Summer of ’22

Photo by Greta Unetich

By Greta Unetich

I have the route memorized now— Kennedy to 96A to 138, past Interlaken and Trumansburg to 89, straight into Ithaca. Cayuga Lake stamped on my wrist forever, gripping the steering wheel through golden fields and shining water, bright behind me in my rearview mirror. Behind me, gone is our stars and swimming hole, dewy grass, walking late outside down steep roads into town. I remember stepping into bed with you for the first time, thinking I’d be cold. This is just how I remember it, the end of August all those years ago. Wading into the black nights up to my thighs and just standing there. Crickets and cicadas humming. Thinking I’d be cold at night. The light of the setting sun makes me cry. I lift my hand to turn the steering wheel and coast down and around a curve in the road. Gold coats my hand down to my elbow, stained gold, August in my memory, the golden stained-glass eyes I now see the world with.
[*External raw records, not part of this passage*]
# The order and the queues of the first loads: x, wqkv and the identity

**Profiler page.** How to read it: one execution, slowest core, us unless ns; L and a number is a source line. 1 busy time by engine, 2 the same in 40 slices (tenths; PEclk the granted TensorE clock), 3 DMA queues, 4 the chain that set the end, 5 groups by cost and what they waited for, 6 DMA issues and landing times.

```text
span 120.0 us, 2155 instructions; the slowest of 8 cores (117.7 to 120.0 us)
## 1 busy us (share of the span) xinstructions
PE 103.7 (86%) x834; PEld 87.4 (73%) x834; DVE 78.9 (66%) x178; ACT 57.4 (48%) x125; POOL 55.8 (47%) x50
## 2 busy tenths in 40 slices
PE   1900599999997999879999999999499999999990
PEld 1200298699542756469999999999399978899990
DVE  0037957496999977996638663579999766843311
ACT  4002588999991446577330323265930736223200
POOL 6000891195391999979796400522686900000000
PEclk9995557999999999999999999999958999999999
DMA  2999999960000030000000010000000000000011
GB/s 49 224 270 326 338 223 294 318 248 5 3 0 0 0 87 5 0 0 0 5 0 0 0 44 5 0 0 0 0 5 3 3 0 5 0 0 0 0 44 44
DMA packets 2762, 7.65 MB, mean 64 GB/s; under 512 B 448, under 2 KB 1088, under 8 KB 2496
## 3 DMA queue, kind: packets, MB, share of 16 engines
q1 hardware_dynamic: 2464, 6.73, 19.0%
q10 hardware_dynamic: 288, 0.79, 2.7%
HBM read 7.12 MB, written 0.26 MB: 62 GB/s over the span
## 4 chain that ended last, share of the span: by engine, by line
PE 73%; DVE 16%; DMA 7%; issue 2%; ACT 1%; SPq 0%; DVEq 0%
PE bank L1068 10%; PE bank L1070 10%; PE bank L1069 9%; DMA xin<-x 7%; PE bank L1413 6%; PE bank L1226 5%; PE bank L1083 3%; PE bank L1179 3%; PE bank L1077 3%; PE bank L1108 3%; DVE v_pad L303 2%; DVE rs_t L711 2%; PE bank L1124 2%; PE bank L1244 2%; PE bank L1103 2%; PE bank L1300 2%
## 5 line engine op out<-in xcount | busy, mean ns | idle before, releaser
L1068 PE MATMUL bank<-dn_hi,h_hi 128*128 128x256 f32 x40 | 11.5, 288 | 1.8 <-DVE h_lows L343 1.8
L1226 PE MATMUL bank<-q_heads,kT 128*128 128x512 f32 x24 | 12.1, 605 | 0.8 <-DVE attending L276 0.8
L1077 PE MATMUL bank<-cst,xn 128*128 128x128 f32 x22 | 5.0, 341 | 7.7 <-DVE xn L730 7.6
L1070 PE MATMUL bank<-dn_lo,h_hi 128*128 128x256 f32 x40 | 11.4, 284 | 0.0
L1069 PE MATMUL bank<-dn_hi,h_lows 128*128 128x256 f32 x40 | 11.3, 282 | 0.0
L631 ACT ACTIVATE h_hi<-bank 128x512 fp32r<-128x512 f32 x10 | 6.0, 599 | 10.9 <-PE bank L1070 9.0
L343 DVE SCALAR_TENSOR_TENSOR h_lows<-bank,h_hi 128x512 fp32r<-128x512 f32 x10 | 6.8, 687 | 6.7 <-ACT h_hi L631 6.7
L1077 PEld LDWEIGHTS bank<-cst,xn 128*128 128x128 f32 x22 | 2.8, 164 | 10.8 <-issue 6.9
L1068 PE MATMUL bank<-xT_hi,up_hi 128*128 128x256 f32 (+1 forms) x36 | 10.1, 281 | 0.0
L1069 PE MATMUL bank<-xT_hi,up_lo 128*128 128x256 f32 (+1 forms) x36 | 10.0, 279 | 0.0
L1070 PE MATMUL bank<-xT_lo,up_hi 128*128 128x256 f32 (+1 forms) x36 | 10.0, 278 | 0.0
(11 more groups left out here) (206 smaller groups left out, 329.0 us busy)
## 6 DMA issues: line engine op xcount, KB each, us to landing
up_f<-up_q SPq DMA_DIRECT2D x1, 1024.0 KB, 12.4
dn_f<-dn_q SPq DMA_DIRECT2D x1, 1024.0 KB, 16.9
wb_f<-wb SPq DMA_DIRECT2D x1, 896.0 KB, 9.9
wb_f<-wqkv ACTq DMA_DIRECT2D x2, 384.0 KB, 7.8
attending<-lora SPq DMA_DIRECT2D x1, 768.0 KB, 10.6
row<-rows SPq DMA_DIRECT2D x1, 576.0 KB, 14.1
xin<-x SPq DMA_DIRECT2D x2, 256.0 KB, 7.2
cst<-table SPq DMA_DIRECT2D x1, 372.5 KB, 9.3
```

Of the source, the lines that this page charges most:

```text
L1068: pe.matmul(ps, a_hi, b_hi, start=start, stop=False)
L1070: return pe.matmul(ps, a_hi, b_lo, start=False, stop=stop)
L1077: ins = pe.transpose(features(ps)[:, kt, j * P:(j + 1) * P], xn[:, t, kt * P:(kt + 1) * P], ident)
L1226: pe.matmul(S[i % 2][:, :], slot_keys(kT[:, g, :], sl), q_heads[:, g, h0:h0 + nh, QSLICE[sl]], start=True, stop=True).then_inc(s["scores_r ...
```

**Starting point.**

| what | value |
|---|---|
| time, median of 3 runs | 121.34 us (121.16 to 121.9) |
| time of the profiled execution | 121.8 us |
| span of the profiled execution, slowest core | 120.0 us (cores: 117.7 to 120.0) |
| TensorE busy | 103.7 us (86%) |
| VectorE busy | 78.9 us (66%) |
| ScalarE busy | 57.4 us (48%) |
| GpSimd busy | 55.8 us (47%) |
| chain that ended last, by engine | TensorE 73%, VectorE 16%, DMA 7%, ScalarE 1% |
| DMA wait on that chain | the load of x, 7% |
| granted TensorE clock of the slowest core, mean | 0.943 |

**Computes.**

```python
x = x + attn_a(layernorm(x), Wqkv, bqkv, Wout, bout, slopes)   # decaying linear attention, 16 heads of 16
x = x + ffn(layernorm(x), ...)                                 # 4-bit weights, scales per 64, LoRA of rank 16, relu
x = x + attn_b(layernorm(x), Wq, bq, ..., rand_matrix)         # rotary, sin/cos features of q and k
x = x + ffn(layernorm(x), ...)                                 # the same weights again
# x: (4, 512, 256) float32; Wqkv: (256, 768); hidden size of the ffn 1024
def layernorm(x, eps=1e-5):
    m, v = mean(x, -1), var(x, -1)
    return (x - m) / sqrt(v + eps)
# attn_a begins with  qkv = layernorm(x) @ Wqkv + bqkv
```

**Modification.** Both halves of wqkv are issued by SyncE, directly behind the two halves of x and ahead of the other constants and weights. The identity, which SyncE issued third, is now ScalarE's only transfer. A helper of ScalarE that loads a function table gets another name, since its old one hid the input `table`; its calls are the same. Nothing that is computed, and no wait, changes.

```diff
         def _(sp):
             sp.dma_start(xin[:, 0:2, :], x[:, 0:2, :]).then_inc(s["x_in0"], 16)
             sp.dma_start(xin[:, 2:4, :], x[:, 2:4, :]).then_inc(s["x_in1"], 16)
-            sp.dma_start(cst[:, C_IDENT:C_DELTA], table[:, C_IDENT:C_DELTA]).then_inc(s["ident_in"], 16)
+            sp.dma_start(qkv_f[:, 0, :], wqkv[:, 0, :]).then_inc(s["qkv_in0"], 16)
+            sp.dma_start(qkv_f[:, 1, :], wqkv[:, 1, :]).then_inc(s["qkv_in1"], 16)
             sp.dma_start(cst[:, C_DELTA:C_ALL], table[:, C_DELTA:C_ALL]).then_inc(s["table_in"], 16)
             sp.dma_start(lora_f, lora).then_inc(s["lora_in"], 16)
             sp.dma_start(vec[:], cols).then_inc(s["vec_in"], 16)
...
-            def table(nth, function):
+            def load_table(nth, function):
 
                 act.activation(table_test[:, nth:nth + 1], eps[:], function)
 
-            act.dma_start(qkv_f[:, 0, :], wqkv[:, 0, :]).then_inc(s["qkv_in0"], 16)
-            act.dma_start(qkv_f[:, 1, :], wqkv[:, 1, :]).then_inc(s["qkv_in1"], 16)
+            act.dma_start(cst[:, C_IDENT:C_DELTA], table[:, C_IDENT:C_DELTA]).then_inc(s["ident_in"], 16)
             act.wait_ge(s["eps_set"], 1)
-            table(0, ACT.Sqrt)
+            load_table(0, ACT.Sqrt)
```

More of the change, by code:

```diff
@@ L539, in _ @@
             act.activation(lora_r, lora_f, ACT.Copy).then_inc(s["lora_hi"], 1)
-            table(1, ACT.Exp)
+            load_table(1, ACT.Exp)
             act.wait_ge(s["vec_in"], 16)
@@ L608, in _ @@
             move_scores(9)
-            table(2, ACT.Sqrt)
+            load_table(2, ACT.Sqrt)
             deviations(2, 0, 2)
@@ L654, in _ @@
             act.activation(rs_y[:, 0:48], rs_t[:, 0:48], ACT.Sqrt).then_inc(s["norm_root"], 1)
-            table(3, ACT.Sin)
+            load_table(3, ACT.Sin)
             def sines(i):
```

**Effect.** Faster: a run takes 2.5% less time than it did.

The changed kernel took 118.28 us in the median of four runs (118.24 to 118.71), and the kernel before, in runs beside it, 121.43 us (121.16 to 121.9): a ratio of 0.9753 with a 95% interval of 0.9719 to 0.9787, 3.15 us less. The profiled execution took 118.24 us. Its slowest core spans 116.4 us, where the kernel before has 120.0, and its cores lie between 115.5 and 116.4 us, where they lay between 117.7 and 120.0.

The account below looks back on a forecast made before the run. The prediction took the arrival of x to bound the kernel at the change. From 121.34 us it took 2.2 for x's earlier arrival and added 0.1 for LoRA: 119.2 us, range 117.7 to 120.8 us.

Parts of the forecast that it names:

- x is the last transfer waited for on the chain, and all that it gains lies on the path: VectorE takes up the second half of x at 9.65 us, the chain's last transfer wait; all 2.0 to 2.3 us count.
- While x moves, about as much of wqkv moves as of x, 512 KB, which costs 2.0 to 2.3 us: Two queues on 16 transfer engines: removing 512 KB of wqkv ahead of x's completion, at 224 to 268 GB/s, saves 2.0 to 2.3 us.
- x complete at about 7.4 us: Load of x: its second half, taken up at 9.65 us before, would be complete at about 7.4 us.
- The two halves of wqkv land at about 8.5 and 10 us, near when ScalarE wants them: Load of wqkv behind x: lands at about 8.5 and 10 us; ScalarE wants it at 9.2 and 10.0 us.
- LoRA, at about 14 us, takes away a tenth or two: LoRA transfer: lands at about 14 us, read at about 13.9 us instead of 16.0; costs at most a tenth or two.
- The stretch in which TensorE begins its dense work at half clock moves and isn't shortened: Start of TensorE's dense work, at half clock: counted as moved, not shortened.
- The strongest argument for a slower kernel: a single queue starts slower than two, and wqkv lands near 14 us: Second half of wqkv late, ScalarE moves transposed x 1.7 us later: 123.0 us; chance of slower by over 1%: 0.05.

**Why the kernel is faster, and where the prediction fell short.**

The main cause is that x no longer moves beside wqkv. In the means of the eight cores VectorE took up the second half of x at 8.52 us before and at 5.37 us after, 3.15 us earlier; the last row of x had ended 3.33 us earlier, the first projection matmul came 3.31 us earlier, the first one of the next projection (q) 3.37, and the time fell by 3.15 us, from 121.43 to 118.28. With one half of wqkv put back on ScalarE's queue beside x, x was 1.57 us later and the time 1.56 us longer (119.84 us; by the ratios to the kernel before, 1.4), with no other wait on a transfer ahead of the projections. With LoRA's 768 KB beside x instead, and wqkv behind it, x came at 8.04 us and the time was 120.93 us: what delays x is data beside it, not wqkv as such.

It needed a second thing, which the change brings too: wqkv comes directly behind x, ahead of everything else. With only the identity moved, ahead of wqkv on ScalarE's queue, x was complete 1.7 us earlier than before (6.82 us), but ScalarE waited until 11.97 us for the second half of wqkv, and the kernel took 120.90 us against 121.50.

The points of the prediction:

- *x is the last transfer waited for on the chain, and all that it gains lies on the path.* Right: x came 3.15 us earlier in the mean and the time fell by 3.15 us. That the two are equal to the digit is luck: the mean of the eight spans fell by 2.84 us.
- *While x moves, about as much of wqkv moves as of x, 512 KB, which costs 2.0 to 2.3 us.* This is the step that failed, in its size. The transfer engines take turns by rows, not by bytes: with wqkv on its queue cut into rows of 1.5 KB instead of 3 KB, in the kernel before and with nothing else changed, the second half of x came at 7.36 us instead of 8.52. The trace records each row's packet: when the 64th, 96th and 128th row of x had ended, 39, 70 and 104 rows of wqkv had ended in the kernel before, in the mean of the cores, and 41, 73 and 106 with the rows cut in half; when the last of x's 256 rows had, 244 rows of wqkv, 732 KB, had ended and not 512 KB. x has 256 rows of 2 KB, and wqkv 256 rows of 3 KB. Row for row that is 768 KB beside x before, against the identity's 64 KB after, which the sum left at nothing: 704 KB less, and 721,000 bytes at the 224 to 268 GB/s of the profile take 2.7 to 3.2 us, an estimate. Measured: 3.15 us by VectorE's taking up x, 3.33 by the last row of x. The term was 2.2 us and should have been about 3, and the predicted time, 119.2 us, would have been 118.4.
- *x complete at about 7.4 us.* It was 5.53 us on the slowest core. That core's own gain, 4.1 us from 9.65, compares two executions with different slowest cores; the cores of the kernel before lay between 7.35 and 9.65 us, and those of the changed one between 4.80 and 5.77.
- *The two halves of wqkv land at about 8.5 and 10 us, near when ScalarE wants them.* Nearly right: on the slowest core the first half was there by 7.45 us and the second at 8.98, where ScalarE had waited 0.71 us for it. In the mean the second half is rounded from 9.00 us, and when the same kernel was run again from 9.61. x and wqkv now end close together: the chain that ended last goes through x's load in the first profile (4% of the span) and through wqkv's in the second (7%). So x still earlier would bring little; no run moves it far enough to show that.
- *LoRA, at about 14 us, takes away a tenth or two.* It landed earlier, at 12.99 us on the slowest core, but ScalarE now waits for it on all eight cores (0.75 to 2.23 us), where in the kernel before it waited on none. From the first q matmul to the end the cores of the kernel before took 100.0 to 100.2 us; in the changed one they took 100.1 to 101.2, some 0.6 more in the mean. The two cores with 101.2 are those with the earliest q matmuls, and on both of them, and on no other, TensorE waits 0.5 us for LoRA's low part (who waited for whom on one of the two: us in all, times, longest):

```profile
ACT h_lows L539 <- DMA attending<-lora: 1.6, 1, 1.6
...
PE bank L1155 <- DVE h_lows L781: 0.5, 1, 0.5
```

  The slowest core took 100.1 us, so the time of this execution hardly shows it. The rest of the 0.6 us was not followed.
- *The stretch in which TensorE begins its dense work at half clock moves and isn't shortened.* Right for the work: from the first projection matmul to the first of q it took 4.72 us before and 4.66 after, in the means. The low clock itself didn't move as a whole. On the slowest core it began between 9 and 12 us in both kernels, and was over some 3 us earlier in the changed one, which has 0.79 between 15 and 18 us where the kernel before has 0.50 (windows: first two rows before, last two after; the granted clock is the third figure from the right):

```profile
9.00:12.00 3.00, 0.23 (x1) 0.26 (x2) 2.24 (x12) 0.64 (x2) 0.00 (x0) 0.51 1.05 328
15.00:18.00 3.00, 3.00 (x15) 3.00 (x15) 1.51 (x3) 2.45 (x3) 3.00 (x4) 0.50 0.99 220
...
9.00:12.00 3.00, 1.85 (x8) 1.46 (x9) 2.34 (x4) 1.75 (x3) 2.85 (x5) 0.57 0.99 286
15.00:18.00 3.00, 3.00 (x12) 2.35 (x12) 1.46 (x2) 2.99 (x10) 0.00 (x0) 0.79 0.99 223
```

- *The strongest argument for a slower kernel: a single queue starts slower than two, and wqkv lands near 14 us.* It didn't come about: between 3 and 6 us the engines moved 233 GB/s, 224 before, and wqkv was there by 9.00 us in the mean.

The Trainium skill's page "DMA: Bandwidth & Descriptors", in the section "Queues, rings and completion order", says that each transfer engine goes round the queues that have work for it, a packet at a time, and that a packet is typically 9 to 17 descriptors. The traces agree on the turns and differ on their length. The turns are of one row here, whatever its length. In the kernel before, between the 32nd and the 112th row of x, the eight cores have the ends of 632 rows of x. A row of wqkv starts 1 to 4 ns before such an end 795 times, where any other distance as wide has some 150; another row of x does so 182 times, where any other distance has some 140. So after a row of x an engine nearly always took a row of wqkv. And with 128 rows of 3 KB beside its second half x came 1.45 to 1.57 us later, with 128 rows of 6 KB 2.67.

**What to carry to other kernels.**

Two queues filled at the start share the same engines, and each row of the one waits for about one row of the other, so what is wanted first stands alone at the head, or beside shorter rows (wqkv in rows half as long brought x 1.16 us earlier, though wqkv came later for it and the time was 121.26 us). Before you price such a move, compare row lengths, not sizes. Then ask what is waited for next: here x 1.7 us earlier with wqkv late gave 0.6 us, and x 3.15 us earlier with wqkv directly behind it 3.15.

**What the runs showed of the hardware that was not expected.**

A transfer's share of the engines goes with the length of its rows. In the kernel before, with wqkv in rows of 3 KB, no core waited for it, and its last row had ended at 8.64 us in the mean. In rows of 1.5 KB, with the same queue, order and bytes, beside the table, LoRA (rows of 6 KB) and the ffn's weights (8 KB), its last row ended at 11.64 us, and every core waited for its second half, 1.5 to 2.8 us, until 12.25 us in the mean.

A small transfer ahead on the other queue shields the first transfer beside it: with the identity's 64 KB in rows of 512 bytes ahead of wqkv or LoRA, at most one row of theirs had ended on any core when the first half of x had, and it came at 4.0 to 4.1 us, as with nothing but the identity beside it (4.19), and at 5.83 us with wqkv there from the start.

Some things will always be permanent.

It’s 7:00 in the evening in August of the summer of ’22. That time in August when my dad starts saying that the days are getting shorter, that the cricket songs mean that summer is ending. I’ll always think of you at this time. I’ll always remember your address, where we stood in the late afternoon sun when August turned to autumn.

Some things will always be static.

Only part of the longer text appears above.